Frequently Asked Questions

What is the difference between BFS and DFS for graph path finding?
BFS explores nodes level by level using a queue, finding the shortest path in unweighted graphs. DFS explores as deep as possible along each branch using a stack or recursion. Both have O(V + E) time complexity, but BFS is preferred when you need the shortest path while DFS uses less memory on wide graphs.
Why do we need a visited set when traversing graphs?
Unlike trees, graphs can contain cycles. Without a visited set, the algorithm would loop endlessly between nodes that point to each other. For example, if AUS points to IAH and IAH points back to AUS, the BFS queue would grow indefinitely without tracking which airports have already been processed.
What is the time complexity of BFS on a graph?
The time complexity is O(V + E) where V is the number of vertices (nodes) and E is the number of edges. Each vertex is visited at most once due to the visited set, and each edge is examined at most once when exploring a vertex's neighbors.
What is the space complexity of BFS on a graph?
The space complexity is O(V) for both the visited set and the queue. In the worst case, all vertices could be in the queue simultaneously (a star graph), and the visited set will eventually hold all reachable vertices.
What is an adjacency list and how does it represent a graph?
An adjacency list represents a graph as a map where each key is a node and its value is a list of nodes directly reachable from it. For a flight graph, the key is an origin airport code and the value is the list of non-stop destinations. This representation uses O(V + E) space and is efficient for sparse graphs.
How does this problem differ from path finding in a tree?
Trees are acyclic connected graphs with exactly one path between any two nodes, so you never need cycle detection. General graphs can have cycles, disconnected components, and multiple paths between nodes. Graph traversal requires a visited set to avoid infinite loops, which tree traversal does not.
Can DFS be used instead of BFS for this problem?
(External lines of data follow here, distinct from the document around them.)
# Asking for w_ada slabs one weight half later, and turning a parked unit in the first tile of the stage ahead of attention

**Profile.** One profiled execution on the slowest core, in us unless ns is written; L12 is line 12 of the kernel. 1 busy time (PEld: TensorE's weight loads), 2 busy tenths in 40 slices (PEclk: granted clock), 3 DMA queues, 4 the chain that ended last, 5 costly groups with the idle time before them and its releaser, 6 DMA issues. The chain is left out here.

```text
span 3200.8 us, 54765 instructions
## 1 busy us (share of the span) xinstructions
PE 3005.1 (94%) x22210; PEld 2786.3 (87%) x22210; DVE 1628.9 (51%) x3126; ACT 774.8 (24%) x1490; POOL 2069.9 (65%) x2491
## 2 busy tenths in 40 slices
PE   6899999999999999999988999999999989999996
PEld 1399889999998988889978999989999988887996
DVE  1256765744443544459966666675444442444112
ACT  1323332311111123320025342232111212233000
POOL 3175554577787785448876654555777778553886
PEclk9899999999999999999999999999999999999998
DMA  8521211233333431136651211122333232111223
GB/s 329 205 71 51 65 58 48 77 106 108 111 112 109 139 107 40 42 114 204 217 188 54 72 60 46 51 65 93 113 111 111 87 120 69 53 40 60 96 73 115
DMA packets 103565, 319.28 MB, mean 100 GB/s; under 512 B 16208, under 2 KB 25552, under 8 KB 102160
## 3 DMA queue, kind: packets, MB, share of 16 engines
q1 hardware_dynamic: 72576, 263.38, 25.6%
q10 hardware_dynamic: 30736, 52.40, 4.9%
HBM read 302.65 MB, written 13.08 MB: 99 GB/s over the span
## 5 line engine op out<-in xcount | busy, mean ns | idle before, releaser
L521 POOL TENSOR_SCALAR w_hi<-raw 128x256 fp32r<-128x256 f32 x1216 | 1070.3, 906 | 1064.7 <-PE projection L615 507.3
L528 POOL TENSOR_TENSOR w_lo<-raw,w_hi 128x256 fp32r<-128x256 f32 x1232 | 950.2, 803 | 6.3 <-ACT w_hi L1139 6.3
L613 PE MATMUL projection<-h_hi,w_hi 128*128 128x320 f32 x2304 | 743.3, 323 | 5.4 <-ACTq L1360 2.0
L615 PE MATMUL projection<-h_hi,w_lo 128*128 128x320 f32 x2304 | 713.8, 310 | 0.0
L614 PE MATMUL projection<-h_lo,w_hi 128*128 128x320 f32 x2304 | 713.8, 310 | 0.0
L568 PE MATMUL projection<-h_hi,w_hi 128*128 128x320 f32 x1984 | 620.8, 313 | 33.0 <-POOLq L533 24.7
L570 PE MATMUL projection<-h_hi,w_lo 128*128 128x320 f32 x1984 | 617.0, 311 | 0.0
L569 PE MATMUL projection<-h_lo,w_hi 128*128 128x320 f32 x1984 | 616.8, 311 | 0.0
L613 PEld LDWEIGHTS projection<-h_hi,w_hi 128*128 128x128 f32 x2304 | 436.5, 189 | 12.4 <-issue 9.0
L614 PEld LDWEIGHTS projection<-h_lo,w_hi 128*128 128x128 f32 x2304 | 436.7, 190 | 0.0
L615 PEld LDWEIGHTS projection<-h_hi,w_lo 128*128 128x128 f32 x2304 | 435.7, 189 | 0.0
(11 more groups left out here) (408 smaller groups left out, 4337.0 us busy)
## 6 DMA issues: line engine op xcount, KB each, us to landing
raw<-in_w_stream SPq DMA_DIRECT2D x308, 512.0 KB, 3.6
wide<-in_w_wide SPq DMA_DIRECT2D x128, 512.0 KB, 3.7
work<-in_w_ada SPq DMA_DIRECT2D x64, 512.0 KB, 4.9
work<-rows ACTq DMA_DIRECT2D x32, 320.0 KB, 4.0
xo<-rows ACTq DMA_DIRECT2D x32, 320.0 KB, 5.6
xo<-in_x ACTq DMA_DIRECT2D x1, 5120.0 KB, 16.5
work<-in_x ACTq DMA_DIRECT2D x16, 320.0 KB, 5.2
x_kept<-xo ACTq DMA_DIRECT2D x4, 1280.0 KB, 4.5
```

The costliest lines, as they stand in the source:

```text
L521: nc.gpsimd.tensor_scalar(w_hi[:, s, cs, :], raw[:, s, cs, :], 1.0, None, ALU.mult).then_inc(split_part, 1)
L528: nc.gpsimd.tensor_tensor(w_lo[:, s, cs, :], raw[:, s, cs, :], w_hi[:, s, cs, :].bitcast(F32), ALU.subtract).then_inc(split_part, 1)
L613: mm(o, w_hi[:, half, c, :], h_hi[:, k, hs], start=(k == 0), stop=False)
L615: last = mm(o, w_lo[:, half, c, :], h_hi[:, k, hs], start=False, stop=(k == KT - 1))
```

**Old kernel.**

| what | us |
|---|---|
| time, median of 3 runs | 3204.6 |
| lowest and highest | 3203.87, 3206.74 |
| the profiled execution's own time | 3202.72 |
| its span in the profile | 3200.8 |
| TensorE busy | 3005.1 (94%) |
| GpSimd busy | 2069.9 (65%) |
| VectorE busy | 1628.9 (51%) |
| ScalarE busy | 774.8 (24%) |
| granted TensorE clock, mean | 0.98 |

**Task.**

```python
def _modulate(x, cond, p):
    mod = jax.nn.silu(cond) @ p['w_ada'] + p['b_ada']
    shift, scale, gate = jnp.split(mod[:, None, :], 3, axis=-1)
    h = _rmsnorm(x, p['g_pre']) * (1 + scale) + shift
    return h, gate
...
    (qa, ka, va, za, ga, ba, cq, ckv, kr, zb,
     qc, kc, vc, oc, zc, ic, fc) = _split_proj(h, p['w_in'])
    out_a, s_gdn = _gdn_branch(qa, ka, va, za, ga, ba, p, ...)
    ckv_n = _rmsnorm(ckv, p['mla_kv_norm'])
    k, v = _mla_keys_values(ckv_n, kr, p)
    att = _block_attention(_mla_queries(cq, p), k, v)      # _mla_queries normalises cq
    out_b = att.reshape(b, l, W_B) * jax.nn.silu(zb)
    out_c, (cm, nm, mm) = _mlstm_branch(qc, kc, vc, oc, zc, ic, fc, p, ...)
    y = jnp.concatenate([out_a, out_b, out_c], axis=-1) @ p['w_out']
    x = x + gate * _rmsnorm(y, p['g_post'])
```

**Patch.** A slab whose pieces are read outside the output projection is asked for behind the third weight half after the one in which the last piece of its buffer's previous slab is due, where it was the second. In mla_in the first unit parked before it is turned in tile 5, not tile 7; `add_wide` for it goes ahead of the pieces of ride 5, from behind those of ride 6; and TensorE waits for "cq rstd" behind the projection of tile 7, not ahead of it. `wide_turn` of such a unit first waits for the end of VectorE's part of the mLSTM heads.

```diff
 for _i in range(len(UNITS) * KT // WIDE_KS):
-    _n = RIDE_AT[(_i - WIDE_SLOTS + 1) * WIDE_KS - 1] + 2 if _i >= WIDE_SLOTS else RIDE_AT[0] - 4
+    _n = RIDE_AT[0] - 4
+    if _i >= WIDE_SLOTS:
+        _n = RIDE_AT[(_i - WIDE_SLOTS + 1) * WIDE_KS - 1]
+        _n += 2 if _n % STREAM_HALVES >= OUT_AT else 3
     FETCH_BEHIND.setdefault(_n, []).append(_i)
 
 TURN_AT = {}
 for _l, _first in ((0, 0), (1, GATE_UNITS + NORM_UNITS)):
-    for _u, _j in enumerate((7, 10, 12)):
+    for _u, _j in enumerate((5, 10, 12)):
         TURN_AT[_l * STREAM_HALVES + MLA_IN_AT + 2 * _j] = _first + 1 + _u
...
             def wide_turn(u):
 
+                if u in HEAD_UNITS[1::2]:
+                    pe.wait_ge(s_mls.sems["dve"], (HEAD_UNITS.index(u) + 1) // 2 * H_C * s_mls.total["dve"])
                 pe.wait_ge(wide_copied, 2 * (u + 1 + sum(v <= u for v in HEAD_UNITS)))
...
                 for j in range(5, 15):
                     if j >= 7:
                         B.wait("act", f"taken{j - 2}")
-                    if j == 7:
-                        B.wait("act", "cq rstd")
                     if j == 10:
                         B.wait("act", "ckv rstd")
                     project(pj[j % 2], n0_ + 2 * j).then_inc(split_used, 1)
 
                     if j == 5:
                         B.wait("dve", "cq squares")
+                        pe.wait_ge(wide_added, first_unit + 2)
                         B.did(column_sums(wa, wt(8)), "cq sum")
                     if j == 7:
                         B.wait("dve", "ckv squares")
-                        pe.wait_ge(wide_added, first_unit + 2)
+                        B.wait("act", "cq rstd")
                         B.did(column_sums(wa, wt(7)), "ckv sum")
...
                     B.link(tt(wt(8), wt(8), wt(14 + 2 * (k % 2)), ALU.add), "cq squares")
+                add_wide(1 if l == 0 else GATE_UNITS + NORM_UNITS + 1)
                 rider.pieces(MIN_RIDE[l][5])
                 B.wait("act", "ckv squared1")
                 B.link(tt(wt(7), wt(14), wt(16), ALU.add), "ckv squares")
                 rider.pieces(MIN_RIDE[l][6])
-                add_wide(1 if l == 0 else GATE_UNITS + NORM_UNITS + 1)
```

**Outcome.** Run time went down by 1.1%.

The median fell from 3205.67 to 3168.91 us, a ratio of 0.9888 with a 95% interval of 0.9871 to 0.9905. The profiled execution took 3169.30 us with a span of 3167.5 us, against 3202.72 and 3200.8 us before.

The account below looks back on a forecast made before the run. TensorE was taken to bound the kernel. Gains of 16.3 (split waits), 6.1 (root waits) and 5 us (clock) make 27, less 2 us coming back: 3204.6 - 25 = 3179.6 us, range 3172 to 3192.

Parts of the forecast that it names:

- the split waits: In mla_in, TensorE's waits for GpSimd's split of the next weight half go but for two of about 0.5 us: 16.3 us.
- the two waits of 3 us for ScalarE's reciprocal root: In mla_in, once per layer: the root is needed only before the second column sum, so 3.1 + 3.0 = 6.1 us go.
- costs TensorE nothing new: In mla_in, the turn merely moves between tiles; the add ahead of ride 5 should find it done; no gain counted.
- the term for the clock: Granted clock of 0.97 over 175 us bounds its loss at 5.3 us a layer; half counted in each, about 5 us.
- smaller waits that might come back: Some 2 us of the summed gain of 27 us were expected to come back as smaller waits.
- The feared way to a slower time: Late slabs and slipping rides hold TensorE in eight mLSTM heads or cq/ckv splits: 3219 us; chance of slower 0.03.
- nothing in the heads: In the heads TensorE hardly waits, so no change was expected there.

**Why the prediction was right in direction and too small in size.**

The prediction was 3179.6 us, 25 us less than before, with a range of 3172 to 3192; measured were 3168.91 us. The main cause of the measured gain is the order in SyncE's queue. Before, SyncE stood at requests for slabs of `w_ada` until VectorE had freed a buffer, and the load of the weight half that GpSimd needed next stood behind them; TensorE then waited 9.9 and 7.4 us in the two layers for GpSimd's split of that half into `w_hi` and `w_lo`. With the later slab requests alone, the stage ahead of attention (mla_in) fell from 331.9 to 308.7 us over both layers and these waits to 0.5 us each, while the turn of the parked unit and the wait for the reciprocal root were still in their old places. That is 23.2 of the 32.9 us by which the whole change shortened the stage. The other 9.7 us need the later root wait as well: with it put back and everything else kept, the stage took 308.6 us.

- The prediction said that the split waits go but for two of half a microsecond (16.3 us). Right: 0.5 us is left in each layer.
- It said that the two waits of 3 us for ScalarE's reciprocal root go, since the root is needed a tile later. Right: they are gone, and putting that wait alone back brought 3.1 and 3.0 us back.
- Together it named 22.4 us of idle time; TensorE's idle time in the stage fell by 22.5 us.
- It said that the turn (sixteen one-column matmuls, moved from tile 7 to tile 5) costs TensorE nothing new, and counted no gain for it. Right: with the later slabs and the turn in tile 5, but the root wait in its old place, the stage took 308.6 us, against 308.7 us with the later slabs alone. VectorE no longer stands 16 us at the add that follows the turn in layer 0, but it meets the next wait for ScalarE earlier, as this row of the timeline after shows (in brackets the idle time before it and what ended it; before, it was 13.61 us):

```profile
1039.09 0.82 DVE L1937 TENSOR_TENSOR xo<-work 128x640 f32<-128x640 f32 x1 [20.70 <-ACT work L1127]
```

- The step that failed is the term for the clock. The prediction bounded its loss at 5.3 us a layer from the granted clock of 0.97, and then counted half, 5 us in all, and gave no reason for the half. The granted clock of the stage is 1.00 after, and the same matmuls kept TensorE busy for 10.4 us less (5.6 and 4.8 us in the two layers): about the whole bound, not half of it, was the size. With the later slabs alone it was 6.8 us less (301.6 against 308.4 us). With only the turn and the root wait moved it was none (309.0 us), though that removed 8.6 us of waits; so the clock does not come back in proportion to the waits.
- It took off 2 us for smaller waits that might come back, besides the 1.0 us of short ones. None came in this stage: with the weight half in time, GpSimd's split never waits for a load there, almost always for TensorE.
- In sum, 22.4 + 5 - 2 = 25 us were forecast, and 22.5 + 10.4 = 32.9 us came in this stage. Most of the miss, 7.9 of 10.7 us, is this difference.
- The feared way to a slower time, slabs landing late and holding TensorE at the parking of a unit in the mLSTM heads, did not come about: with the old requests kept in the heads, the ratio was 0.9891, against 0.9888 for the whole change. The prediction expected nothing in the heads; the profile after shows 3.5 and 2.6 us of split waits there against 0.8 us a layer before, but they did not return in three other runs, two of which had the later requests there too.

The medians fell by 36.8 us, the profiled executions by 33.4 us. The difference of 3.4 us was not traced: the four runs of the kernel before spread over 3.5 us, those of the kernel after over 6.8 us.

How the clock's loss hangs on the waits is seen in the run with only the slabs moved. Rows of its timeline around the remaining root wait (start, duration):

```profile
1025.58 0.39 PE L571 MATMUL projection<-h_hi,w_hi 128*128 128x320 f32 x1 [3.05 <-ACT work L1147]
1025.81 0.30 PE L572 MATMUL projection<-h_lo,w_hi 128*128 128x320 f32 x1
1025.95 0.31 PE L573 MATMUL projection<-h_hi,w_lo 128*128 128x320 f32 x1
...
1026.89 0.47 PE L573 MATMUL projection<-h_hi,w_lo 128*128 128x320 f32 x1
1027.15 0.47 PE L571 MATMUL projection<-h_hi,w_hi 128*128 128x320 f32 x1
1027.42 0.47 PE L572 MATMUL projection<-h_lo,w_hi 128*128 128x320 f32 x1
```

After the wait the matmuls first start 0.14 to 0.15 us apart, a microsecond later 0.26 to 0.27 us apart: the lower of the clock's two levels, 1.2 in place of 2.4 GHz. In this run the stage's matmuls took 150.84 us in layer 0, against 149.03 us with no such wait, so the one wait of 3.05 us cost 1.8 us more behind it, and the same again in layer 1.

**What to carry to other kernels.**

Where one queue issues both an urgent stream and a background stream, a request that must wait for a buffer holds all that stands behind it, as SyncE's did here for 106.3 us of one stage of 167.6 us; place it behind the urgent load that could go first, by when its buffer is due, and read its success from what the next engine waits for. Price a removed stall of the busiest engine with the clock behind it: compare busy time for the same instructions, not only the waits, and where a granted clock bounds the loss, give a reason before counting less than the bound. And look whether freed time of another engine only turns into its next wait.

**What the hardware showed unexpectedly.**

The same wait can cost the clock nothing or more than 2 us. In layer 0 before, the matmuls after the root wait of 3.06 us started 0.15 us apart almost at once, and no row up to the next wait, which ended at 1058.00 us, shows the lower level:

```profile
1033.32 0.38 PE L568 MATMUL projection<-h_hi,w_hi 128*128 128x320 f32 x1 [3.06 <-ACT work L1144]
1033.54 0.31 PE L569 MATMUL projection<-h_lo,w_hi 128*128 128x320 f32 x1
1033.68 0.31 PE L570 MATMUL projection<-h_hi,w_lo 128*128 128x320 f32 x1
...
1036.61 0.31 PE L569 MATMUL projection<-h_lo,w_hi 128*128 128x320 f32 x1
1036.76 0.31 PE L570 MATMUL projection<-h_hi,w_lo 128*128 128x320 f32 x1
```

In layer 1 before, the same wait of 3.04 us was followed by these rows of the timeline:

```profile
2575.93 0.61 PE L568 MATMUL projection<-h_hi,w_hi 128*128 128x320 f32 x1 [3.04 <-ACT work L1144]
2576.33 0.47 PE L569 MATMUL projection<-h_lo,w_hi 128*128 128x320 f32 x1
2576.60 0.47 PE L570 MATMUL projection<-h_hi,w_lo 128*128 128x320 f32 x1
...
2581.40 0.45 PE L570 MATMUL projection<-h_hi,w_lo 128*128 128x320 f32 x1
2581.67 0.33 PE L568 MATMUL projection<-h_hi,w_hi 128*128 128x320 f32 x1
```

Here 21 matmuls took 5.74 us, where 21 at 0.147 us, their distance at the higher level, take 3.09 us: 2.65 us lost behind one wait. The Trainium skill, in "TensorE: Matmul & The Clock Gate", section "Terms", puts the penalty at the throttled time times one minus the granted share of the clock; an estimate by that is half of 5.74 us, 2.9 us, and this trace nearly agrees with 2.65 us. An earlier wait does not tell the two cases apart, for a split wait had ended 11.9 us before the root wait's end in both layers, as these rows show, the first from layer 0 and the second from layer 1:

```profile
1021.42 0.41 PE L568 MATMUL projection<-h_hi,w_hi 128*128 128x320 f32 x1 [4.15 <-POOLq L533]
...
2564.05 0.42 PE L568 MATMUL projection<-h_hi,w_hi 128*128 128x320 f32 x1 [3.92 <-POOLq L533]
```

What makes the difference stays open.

Yes. Both BFS and DFS can determine reachability with the same O(V + E) time complexity. DFS uses recursion or an explicit stack instead of a queue. BFS is slightly more natural here because it explores airports in order of how many connections away they are, but DFS works equally well for a simple reachability check.
What happens if the origin airport is not in the adjacency list?
If the origin is not a key in the adjacency list, it means there are no outbound flights from that airport. The algorithm handles this gracefully using getOrDefault (Java) or equivalent methods that return an empty list, so no neighbors are added to the queue and the method returns false.
How would you modify the algorithm to find the shortest route?
BFS naturally finds the shortest path in an unweighted graph. To track the actual route, maintain a parent map that records which airport led to each discovered airport. Once you reach the destination, backtrack through the parent map from destination to origin to reconstruct the path.
What are real-world applications of graph reachability algorithms?
Graph reachability is used in social networks (can user A reach user B through connections), network routing (is server A reachable from server B), dependency resolution (can package A satisfy all its dependencies), garbage collection (is an object reachable from a root reference), and transportation planning (can you travel from city A to city B).